Open a connection (you supply persistent-postgresql; runPg is the usual runSqlConn wrapper):

-- cabal: build-depends: persistent, persistent-postgresql, transformers, resourcet, monad-logger
import Control.Monad.Trans.Reader (ReaderT)
import Control.Monad.Trans.Resource (ResourceT, runResourceT)
import Control.Monad.Logger (NoLoggingT, runNoLoggingT)
import Database.Persist.Sql (SqlBackend)
import Database.Persist.Postgresql (runSqlConn, withPostgresqlConn)

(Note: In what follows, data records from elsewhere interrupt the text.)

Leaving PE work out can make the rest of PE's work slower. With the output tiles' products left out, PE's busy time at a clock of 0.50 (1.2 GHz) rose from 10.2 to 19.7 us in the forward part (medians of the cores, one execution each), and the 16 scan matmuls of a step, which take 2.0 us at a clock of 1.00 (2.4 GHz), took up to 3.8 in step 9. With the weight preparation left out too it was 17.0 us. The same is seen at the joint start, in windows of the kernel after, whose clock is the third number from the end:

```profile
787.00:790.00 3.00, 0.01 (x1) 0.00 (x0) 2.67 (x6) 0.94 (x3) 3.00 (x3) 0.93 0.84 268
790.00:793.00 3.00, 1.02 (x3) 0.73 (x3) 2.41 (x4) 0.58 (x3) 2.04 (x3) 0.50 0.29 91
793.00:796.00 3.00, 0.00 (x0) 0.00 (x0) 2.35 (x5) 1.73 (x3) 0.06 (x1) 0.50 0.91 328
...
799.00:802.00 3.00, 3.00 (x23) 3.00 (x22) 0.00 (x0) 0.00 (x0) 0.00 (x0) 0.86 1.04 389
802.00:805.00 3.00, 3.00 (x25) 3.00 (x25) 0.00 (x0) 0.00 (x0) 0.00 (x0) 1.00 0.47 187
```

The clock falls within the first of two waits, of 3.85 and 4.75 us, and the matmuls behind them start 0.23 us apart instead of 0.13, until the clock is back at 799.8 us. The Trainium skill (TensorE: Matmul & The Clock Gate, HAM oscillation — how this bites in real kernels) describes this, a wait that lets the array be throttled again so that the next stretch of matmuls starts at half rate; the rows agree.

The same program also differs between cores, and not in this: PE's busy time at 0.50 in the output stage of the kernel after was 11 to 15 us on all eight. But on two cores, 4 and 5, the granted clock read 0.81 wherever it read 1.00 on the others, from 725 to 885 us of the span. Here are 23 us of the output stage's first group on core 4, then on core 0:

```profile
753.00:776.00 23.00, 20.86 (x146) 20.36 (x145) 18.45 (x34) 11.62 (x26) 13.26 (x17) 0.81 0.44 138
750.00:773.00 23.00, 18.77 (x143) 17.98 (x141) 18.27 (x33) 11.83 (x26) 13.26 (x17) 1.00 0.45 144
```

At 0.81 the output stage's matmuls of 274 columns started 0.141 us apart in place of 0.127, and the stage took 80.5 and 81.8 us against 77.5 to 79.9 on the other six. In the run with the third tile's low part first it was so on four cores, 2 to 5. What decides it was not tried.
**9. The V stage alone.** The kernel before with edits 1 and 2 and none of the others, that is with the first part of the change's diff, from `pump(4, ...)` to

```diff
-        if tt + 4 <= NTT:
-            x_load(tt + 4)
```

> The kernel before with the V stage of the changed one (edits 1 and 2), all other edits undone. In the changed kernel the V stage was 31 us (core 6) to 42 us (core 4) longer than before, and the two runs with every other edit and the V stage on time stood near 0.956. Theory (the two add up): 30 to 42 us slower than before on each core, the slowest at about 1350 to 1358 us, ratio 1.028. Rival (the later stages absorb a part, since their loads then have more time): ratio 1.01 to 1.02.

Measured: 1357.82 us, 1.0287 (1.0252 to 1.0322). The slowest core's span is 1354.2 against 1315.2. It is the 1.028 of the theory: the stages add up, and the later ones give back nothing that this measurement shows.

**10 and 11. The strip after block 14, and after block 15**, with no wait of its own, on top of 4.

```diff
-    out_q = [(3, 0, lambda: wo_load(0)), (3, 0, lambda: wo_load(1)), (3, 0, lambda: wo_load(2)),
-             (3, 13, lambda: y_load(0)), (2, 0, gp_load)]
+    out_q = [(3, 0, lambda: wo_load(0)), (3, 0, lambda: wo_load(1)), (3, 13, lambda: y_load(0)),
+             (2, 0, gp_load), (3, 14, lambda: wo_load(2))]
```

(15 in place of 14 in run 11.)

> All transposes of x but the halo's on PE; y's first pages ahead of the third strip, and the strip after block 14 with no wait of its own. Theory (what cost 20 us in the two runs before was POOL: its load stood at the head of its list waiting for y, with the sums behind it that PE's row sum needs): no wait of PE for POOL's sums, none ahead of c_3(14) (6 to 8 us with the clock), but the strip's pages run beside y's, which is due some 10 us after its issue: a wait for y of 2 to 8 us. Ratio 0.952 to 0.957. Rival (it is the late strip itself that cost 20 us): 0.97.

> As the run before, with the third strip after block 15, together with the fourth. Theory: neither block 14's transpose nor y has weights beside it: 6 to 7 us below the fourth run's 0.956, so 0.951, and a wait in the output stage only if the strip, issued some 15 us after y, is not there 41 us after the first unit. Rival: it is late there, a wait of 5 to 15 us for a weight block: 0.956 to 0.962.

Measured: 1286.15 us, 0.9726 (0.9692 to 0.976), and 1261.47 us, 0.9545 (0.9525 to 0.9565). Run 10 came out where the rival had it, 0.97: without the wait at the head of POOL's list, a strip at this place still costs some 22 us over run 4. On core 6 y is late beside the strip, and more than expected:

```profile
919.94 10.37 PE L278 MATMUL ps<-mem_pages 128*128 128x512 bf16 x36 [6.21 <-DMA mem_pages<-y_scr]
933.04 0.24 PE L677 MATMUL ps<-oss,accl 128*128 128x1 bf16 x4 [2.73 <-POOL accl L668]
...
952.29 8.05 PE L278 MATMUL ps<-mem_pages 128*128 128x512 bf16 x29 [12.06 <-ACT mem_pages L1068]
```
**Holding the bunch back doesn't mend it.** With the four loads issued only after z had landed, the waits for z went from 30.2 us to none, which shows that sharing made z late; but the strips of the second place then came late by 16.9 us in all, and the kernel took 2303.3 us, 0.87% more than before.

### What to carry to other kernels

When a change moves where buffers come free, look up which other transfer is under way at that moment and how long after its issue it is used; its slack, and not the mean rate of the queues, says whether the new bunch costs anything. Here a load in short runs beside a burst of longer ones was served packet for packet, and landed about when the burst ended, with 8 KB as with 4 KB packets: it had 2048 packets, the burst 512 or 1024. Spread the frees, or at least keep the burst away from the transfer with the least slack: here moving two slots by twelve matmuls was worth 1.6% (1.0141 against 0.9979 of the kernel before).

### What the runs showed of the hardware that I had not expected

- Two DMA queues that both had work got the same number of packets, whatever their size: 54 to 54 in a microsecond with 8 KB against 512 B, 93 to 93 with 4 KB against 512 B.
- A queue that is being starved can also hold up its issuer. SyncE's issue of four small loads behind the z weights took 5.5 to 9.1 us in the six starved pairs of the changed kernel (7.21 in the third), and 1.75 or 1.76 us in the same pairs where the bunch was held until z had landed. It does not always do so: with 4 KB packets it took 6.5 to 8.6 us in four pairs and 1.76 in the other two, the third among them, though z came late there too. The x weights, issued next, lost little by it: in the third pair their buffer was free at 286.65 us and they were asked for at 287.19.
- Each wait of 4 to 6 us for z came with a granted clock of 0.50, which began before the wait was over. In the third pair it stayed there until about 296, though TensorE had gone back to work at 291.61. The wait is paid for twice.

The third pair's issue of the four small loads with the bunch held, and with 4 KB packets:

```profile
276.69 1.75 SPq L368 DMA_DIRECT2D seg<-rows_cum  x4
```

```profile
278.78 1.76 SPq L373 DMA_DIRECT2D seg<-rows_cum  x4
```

runPg :: ReaderT SqlBackend (ResourceT (NoLoggingT IO)) a -> IO a
runPg act =
    runNoLoggingT (runResourceT (withPostgresqlConn "host=localhost port=54329 dbname=chinook user=postgres" (runSqlConn act)))

Discovery and reads use the same functions as SQLite, just ...Conn wrapped in runPg:

runPg listTablesConn

["albums","artists"]

D.toMarkdown' <$> runPg (describeTableConn "artists")
Column Name
Text
Type
Text
SQLite Type
Text
Nullable
Bool
Primary Key
Bool
ArtistId Int integer False True
Name Maybe Text text True False
D.toMarkdown' . D.take 5 <$> runPg (readTableConn "artists")
ArtistId
Int
Name
Maybe Text
1 Just "AC/DC"
2 Just "Accept"
3 Just "Aerosmith"
4 Just "Alanis Morissette"
5 Just "Alice In Chains"

The typed reader is backend-agnostic too. The same ArtistsSchema generated from the SQLite file in Tier 1 validates this PostgreSQL read, so it's one schema type across two databases:

D.toMarkdown' . D.take 3 . DT.thaw <$> runPg (readTableTypedConn @ArtistsSchema "artists")
ArtistId
Int
Name
Maybe Text
1 Just "AC/DC"
2 Just "Accept"
3 Just "Aerosmith"

The Albums entity generated from SQLite at compile time is a plain persistent entity, so the same declareEntity splice and selectToDataFrame run unchanged against PostgreSQL:

D.toMarkdown' <$> runPg (selectToDataFrame [AlbumsArtistId <-. [1, 4]] [Asc AlbumsTitle, LimitTo 5])
id
Int
title
Text
artistId
Int
1 For Those About To Rock We Salute You 1
6 Jagged Little Pill 4
4 Let There Be Rock 1

Tear the throwaway cluster back down (again via :!):

:! bash scripts/pg-teardown.sh

postgres stopped and removed

How types are inferred

SQLite type affinities map to Haskell element types as below. NOT NULL columns are non-null, everything else becomes Maybe. You can override a column with typeOverride in DeclareOptions (declareTableWith / declareEntityWith).

SQLite declared type Haskell type
INTEGER, INT... Int
REAL, FLOAT, DOUBLE, NUMERIC, DECIMAL Double
TEXT, VARCHAR, CHAR, CLOB Text
BOOLEAN Bool
BLOB / no declared type ByteString
DATE Day
DATETIME, TIMESTAMP UTCTime
TIME TimeOfDay

Install

build-depends: dataframe, dataframe-persistent, persistent-sqlite

The classic path still works and is unchanged: hand-write a persistent entity with share/persistLowerCase and derivePersistentDataFrame, then load with fromPersistent.